■ **WORK REQUIRED**
What lines of the material below hold the string "takes"? Copy them out.

■ **DATA TO EXAMINE**

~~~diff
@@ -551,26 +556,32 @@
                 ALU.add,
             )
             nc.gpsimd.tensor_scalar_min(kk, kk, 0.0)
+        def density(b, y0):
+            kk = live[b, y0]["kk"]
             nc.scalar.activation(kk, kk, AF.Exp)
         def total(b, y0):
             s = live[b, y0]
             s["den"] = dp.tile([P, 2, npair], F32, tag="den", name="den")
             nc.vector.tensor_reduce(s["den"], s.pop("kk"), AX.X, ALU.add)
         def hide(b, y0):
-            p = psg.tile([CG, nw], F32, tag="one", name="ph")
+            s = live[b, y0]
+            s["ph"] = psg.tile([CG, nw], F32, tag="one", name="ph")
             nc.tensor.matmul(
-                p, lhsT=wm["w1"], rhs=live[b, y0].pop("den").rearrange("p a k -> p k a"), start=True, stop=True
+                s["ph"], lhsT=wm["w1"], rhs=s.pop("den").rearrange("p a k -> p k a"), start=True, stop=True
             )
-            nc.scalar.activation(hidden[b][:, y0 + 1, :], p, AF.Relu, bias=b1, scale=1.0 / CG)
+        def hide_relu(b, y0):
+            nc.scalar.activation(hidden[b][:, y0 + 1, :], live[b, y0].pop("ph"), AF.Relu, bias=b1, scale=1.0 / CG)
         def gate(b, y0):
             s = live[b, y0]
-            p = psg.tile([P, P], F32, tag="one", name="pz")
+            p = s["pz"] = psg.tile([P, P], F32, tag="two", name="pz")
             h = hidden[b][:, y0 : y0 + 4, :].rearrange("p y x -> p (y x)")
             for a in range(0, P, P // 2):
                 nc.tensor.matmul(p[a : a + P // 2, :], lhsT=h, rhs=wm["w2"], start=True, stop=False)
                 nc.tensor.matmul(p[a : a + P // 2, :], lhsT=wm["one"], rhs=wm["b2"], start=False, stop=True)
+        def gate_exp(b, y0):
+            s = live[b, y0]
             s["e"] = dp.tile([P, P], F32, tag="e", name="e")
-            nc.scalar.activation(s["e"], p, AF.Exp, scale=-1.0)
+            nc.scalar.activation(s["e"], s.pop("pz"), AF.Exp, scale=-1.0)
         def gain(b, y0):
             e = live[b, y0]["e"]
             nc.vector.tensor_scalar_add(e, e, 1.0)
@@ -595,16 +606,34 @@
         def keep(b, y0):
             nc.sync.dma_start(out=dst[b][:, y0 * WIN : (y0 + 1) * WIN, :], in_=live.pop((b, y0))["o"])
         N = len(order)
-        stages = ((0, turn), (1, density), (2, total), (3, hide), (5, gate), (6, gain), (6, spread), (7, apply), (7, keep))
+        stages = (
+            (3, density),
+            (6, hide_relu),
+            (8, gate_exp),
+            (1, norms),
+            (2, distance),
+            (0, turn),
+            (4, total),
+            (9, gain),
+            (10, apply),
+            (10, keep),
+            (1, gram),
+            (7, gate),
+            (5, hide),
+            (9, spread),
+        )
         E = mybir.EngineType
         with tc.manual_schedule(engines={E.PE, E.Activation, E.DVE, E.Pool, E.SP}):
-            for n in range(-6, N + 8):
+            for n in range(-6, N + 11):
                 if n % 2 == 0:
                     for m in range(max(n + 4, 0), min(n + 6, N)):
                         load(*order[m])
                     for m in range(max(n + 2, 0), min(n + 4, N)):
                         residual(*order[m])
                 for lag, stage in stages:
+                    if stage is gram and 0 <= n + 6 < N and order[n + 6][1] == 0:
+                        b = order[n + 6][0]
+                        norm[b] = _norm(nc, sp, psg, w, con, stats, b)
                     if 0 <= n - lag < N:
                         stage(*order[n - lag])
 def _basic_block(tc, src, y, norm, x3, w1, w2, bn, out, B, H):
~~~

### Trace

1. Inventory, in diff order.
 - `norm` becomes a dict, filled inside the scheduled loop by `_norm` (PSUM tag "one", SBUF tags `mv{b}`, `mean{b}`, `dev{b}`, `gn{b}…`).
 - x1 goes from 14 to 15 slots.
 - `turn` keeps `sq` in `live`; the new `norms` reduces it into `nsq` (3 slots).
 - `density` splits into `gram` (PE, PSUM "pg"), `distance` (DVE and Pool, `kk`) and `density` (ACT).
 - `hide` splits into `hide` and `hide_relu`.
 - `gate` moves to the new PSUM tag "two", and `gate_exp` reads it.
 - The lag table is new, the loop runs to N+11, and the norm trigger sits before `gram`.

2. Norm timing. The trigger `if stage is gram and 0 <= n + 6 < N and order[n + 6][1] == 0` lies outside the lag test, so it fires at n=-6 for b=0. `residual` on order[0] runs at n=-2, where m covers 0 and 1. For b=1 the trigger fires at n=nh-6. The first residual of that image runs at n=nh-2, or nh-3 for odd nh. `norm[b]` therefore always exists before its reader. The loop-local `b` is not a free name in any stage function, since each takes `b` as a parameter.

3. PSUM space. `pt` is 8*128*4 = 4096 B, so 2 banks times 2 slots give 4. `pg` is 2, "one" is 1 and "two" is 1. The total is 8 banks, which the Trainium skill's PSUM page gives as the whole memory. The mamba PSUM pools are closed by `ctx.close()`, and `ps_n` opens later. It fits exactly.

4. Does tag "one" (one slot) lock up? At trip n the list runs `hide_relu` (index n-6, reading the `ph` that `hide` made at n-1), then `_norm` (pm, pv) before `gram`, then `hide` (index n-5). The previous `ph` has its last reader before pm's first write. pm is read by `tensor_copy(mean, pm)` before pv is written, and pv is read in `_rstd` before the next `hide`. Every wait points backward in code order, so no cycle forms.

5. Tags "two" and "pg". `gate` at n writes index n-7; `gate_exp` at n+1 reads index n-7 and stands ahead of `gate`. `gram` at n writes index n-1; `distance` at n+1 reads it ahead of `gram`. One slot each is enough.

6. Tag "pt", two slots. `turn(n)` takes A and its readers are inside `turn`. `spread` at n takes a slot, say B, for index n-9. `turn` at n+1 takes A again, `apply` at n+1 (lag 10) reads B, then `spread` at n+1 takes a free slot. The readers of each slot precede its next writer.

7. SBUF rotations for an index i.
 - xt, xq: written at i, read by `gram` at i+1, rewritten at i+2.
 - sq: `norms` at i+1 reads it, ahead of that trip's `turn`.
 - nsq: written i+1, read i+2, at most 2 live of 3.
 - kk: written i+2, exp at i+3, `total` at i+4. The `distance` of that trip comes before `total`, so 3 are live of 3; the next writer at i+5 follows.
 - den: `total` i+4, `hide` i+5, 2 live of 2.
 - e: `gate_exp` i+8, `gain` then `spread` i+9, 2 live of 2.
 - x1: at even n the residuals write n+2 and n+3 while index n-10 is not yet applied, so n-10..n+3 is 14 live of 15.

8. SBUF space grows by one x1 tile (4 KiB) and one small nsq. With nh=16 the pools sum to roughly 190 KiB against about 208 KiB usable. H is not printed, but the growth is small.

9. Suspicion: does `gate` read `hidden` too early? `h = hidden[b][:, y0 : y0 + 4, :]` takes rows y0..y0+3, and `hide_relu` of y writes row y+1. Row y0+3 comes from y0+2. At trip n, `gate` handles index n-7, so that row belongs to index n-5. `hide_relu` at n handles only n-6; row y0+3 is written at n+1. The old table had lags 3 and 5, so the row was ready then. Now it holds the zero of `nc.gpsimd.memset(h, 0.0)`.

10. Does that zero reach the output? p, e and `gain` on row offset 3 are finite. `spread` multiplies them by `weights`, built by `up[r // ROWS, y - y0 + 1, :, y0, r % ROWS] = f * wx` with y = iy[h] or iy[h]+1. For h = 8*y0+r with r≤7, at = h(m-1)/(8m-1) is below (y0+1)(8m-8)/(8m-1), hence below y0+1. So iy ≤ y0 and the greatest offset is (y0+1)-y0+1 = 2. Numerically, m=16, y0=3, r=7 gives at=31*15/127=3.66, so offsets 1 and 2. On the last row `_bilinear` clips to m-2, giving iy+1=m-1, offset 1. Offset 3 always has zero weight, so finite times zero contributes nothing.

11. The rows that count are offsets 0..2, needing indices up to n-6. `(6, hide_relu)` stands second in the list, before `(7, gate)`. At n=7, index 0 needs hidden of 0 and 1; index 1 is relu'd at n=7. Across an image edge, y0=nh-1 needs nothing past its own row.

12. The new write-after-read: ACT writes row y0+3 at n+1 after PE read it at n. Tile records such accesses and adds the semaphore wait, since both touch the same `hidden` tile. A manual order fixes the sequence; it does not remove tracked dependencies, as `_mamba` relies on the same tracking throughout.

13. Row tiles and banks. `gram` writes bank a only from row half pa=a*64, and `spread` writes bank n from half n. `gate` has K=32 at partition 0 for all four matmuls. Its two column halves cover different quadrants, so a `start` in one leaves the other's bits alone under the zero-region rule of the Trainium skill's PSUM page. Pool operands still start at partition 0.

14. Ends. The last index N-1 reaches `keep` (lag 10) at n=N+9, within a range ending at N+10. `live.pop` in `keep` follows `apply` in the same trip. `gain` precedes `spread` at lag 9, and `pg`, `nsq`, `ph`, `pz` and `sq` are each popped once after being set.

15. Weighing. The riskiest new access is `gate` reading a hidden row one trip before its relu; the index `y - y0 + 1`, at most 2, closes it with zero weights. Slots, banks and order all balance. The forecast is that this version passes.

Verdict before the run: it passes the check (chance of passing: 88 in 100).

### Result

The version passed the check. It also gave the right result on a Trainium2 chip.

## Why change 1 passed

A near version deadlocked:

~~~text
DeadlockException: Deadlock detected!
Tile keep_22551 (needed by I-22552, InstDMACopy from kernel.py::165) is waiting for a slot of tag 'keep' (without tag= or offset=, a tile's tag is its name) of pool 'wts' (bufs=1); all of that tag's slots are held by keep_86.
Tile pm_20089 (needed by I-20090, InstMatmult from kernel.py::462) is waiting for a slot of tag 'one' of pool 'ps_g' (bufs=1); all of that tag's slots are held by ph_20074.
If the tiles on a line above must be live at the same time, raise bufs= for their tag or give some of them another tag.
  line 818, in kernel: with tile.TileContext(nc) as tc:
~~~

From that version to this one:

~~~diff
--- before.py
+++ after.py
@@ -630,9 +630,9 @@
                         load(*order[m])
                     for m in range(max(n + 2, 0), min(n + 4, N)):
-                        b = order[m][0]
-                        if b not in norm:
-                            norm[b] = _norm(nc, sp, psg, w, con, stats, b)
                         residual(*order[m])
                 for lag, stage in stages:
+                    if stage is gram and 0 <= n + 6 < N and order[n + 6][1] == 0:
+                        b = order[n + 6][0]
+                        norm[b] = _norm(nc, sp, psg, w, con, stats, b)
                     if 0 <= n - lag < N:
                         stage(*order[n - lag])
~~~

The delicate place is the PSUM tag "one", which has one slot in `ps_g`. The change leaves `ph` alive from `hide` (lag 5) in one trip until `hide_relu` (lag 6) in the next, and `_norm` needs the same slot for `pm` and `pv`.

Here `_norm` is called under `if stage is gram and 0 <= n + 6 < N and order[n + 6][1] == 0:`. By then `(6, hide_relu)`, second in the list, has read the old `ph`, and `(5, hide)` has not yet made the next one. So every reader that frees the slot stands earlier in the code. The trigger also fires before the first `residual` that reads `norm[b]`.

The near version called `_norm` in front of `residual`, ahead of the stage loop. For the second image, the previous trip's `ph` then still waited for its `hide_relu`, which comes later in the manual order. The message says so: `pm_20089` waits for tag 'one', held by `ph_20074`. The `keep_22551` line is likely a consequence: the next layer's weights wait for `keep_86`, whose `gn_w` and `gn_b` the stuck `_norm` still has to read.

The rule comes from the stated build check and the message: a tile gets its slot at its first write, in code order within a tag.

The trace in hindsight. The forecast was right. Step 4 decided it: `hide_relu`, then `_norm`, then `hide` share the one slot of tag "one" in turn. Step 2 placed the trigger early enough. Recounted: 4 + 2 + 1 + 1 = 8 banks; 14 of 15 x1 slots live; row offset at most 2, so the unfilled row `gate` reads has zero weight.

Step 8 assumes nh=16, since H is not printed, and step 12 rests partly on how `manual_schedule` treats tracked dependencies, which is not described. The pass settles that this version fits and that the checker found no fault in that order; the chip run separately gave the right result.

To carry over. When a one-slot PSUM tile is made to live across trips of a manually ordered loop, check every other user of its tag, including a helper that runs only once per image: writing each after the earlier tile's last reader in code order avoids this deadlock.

■ **PROBLEM SOLUTION**
2. Norm timing. The trigger `if stage is gram and 0 <= n + 6 < N and order[n + 6][1] == 0` lies outside the lag test, so it fires at n=-6 for b=0. `residual` on order[0] runs at n=-2, where m covers 0 and 1. For b=1 the trigger fires at n=nh-6. The first residual of that image runs at n=nh-2, or nh-3 for odd nh. `norm[b]` therefore always exists before its reader. The loop-local `b` is not a free name in any stage function, since each takes `b` as a parameter.
6. Tag "pt", two slots. `turn(n)` takes A and its readers are inside `turn`. `spread` at n takes a slot, say B, for index n-9. `turn` at n+1 takes A again, `apply` at n+1 (lag 10) reads B, then `spread` at n+1 takes a free slot. The readers of each slot precede its next writer.
9. Suspicion: does `gate` read `hidden` too early? `h = hidden[b][:, y0 : y0 + 4, :]` takes rows y0..y0+3, and `hide_relu` of y writes row y+1. Row y0+3 comes from y0+2. At trip n, `gate` handles index n-7, so that row belongs to index n-5. `hide_relu` at n handles only n-6; row y0+3 is written at n+1. The old table had lags 3 and 5, so the row was ready then. Now it holds the zero of `nc.gpsimd.memset(h, 0.0)`.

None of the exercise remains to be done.